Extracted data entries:
§ §

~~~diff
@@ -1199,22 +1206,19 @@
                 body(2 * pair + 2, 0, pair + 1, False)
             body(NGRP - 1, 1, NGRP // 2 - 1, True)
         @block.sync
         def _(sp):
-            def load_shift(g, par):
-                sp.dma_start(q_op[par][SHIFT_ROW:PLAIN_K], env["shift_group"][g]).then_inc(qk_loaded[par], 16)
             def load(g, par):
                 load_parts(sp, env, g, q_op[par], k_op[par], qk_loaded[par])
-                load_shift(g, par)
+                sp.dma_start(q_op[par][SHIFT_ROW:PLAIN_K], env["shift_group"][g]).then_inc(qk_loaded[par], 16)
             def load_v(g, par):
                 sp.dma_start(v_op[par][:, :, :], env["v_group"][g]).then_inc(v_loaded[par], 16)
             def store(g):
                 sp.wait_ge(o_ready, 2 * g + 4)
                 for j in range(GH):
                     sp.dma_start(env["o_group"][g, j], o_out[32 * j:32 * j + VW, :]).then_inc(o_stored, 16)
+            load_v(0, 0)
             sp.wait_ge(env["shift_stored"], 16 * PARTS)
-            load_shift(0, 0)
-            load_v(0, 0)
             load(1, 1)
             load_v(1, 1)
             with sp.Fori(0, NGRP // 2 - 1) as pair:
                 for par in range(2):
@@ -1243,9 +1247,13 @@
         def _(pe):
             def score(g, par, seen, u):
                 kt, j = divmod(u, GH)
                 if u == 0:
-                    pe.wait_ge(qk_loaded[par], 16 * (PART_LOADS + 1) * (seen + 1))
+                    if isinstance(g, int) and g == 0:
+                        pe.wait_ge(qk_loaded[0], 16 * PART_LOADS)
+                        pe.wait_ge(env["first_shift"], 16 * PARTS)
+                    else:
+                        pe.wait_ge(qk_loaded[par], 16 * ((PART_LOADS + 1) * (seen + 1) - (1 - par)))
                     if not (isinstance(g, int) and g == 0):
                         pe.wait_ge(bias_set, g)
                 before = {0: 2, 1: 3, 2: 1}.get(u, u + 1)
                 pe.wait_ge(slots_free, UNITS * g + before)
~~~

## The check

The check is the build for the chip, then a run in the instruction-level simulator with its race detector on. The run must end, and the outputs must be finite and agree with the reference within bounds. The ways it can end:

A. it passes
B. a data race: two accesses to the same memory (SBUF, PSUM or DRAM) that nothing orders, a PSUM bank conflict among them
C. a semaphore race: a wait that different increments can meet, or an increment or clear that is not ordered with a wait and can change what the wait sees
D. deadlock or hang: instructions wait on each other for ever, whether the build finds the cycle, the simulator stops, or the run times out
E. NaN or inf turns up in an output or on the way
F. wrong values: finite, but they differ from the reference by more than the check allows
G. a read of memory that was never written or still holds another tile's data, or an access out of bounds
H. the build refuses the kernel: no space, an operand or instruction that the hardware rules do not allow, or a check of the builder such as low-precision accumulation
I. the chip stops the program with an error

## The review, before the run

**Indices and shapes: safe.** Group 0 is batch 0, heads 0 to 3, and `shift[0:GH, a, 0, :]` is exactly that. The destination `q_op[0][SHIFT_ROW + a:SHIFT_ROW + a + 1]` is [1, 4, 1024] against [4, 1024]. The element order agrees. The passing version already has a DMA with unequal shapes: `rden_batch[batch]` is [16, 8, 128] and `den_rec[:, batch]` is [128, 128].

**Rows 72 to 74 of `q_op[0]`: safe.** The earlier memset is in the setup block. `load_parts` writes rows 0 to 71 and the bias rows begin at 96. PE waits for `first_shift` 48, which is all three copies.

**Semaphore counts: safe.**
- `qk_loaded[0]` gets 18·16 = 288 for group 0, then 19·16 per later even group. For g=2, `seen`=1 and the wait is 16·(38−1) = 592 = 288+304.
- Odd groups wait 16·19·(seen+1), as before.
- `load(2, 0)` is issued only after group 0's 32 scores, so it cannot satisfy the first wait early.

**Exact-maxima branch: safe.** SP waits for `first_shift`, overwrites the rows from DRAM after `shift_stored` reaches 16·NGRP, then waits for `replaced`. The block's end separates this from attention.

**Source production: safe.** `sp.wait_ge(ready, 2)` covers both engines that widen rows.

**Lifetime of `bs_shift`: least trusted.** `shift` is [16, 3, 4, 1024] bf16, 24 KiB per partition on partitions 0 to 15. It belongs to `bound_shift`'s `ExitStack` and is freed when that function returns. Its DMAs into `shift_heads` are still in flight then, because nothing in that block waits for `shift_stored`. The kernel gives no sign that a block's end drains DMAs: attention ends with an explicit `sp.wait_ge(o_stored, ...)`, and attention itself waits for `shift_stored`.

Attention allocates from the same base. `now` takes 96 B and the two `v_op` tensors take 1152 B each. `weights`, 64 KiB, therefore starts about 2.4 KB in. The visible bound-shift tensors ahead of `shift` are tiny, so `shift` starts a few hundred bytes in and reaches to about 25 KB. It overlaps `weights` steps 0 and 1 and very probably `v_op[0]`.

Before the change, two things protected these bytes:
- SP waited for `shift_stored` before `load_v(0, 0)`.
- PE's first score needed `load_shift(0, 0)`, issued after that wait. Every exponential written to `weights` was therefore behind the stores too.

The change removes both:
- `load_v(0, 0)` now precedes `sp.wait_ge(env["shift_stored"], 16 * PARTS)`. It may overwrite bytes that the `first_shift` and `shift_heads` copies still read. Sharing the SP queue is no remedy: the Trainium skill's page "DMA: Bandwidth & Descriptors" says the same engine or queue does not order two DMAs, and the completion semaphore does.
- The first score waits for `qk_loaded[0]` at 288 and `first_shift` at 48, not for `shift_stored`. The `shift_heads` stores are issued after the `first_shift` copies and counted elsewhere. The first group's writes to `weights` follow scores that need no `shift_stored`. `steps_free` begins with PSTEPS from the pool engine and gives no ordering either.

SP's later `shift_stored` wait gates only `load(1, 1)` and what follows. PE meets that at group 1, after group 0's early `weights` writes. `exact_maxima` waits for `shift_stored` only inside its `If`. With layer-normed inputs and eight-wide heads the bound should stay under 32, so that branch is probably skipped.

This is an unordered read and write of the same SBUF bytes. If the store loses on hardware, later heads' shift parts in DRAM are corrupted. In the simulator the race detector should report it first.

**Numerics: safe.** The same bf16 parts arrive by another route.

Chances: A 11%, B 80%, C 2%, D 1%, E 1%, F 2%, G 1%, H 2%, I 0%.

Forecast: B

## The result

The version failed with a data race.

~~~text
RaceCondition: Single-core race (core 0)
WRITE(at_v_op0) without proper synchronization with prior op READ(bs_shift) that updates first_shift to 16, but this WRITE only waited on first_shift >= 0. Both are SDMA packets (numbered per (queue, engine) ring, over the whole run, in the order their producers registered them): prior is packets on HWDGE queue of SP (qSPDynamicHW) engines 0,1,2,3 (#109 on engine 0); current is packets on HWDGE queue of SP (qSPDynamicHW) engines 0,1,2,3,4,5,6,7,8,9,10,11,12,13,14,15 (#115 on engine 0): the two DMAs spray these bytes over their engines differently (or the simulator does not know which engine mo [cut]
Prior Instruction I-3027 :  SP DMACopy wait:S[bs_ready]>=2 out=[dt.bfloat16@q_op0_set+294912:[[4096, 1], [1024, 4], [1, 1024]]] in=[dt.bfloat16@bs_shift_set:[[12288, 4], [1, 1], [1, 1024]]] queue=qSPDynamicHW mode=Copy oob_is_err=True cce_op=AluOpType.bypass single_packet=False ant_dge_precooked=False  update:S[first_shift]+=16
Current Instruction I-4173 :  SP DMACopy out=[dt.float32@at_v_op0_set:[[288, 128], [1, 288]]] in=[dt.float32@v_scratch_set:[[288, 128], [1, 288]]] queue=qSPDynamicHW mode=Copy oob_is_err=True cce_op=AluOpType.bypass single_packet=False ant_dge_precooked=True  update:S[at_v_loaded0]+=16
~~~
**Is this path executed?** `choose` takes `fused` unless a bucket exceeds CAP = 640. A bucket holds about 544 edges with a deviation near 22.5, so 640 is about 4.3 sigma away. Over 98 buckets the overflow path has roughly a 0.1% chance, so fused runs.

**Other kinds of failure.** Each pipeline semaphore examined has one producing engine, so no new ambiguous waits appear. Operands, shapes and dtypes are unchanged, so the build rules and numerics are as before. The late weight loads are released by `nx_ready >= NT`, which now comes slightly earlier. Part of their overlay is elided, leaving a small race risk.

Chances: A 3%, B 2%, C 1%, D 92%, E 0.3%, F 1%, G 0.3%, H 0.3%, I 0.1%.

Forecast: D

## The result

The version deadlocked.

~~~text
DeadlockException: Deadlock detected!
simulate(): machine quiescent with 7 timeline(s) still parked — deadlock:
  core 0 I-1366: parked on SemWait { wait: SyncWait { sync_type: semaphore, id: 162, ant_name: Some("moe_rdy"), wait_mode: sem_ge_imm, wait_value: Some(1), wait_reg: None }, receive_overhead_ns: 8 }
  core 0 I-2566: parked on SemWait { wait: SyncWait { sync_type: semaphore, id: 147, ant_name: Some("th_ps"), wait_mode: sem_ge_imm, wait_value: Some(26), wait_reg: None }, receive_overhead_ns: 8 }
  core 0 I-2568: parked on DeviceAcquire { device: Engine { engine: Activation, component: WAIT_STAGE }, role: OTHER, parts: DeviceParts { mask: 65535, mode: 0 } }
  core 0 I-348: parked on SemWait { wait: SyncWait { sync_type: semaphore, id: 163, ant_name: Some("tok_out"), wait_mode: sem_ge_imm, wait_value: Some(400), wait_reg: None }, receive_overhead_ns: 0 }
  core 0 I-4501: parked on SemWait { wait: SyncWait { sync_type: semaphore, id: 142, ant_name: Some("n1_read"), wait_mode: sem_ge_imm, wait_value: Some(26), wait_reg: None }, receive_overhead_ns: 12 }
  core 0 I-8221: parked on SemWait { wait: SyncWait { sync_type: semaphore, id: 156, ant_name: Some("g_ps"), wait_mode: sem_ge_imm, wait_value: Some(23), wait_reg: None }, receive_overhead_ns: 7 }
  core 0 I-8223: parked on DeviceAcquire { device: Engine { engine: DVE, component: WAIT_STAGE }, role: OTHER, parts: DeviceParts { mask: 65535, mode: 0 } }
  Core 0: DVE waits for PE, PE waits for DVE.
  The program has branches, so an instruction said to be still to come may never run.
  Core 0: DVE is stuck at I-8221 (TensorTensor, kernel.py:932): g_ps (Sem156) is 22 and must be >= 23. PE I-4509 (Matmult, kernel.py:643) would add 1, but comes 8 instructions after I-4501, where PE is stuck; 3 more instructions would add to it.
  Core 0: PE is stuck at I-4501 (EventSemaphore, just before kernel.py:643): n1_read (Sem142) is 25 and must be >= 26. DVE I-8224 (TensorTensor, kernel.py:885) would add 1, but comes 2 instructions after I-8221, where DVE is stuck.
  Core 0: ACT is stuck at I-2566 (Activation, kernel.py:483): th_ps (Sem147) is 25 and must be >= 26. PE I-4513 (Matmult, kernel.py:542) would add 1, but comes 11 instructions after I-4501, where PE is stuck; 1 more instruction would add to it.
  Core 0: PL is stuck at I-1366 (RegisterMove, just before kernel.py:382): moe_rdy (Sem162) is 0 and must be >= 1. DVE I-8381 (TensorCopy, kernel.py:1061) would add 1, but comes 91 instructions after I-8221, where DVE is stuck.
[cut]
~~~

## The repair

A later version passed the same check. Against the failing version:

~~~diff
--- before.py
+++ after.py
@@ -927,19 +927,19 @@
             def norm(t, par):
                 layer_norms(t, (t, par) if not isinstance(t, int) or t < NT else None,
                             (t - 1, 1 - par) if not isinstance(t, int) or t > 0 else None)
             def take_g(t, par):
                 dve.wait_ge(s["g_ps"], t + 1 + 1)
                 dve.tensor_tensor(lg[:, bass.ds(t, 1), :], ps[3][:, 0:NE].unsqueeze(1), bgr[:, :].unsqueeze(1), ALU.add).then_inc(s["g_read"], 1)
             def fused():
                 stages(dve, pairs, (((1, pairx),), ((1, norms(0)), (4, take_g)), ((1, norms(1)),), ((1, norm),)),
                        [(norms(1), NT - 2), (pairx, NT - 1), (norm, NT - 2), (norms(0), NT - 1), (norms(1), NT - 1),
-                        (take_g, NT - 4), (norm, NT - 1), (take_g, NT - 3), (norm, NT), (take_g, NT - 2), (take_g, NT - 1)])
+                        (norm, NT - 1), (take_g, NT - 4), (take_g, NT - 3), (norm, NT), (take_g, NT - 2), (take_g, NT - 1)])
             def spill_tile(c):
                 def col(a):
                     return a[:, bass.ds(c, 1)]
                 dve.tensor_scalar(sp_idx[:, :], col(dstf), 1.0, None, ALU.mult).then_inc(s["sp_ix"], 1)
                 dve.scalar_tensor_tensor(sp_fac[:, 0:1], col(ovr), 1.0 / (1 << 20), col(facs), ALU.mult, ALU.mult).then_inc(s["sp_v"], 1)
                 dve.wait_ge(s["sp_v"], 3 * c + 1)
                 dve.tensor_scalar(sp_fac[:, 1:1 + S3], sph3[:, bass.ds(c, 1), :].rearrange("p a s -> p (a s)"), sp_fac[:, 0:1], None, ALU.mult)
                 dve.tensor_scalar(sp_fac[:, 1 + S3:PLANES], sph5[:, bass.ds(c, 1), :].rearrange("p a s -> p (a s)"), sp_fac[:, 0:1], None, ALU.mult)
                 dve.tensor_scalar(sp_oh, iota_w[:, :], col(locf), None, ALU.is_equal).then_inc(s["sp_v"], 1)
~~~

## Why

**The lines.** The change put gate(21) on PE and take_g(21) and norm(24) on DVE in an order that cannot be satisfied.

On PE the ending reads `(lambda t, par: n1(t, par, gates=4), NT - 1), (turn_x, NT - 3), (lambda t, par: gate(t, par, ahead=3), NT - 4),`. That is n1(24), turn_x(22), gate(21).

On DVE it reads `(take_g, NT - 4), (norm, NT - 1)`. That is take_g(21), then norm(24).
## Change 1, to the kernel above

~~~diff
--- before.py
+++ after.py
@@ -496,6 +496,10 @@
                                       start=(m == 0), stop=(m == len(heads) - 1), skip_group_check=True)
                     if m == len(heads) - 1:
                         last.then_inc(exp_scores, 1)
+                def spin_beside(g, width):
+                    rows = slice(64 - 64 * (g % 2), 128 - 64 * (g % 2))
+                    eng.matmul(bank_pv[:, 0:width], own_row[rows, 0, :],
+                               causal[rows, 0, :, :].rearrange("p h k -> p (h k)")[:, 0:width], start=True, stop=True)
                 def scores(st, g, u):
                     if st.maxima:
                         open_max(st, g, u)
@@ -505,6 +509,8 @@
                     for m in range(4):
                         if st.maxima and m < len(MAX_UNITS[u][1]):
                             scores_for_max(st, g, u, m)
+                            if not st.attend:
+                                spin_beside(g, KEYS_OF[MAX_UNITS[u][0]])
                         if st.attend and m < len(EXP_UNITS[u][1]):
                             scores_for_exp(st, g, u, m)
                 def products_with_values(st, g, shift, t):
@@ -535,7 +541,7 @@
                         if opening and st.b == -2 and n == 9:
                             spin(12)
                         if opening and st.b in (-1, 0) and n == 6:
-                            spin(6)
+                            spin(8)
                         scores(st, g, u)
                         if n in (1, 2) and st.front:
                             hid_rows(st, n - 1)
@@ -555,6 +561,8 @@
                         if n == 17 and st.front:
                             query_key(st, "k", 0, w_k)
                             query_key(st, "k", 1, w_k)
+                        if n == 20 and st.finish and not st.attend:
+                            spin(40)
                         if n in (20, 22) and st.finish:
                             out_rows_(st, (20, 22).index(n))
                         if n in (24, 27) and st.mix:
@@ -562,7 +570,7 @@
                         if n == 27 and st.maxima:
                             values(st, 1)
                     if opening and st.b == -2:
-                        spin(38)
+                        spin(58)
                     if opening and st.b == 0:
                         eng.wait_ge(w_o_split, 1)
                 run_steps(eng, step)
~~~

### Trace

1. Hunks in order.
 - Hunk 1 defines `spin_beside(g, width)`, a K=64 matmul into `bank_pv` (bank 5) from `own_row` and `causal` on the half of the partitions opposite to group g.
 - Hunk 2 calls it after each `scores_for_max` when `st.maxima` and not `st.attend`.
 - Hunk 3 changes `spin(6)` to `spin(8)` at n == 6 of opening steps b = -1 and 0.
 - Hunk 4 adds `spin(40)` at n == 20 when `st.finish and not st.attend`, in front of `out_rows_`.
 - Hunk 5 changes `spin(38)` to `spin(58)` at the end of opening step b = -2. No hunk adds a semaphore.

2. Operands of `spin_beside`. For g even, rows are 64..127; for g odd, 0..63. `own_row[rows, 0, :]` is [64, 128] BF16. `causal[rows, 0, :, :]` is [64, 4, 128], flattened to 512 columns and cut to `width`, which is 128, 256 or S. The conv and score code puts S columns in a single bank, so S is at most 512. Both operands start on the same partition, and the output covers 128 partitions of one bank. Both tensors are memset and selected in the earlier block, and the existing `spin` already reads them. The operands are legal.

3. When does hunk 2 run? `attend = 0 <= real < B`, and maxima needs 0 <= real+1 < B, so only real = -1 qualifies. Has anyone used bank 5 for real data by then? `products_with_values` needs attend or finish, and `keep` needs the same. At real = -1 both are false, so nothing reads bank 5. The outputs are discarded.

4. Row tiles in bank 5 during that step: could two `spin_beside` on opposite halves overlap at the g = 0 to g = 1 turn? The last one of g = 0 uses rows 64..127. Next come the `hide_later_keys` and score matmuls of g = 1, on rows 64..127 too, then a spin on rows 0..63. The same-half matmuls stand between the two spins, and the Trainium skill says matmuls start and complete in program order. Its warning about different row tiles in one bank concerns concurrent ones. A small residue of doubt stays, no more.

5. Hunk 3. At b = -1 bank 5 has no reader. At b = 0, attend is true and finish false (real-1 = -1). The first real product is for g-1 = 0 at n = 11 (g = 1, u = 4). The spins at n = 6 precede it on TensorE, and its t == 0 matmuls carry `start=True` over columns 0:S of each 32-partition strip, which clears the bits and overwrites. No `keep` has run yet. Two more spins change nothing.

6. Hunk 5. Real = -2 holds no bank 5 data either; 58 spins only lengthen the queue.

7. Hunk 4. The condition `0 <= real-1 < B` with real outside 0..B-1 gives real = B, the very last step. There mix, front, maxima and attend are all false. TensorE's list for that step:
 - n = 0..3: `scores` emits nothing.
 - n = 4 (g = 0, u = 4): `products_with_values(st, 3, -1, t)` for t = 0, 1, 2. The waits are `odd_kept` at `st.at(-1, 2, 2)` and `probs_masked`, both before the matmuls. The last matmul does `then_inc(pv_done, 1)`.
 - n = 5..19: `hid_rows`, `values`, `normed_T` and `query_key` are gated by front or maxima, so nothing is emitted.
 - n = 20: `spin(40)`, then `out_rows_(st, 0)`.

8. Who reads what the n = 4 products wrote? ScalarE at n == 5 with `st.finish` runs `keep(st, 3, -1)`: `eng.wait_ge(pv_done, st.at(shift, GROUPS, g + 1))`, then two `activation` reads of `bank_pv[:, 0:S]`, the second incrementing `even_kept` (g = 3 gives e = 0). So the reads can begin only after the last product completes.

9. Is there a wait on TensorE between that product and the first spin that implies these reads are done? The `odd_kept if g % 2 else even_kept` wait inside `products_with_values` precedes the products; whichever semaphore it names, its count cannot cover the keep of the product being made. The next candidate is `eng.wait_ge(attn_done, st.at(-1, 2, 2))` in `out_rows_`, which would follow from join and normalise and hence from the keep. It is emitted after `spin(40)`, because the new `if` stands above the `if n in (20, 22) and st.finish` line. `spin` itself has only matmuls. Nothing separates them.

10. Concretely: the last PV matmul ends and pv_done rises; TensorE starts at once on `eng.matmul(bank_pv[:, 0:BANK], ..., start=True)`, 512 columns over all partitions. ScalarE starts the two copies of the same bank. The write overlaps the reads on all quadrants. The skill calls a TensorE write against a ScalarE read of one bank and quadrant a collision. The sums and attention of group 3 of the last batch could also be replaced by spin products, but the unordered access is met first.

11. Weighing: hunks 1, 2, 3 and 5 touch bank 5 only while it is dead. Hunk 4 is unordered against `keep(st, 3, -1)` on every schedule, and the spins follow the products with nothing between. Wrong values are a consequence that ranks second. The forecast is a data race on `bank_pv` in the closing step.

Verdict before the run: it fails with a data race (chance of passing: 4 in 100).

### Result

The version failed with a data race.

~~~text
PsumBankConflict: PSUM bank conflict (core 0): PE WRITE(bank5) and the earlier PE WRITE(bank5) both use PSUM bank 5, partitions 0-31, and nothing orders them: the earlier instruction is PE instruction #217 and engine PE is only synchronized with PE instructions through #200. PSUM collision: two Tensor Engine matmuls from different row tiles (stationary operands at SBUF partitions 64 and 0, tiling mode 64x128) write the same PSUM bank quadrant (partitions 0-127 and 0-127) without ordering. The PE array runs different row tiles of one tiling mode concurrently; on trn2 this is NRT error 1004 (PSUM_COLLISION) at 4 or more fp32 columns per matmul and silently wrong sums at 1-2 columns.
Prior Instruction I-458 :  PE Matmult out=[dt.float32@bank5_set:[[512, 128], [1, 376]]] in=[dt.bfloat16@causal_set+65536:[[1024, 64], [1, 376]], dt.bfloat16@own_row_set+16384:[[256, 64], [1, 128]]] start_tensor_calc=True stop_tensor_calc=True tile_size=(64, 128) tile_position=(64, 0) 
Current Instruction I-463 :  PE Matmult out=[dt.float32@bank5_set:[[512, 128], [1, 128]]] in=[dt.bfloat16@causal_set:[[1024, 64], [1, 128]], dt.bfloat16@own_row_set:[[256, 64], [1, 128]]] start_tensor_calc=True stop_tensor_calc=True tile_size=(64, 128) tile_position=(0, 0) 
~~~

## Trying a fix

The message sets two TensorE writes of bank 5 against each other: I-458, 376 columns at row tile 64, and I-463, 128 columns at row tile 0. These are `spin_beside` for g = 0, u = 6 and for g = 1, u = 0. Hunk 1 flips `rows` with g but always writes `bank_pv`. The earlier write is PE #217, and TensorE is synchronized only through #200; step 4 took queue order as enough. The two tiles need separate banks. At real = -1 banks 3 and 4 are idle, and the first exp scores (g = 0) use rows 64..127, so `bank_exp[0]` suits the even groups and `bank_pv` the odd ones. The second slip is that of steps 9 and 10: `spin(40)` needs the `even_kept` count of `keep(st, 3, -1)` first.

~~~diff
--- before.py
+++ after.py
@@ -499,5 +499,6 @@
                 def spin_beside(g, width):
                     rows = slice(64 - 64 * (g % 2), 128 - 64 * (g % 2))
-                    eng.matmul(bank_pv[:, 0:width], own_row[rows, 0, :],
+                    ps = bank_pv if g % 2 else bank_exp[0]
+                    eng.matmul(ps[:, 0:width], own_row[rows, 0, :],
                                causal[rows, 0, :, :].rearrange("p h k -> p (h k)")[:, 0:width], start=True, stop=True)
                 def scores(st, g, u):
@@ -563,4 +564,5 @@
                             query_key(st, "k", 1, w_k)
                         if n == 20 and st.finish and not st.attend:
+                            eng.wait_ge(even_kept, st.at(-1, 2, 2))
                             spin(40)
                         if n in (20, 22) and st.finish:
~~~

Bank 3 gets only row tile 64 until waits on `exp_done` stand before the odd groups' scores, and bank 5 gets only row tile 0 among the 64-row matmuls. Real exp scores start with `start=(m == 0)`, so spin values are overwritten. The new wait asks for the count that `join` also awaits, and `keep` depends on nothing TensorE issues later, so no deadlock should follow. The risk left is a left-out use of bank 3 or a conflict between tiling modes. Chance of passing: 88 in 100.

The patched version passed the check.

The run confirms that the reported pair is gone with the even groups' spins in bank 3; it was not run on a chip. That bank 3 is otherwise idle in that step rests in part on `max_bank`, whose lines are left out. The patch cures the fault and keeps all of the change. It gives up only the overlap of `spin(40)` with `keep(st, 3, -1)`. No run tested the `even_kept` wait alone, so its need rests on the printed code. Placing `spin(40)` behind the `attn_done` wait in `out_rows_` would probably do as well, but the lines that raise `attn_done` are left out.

§ §

Exercise — When the word "adds" shows up in a line of the entries, pull that line out.

Solution to the problem —
 - Hunk 4 adds `spin(40)` at n == 20 when `st.finish and not st.attend`, in front of `out_rows_`.
 - Hunk 5 changes `spin(38)` to `spin(58)` at the end of opening step b = -2. No hunk adds a semaphore.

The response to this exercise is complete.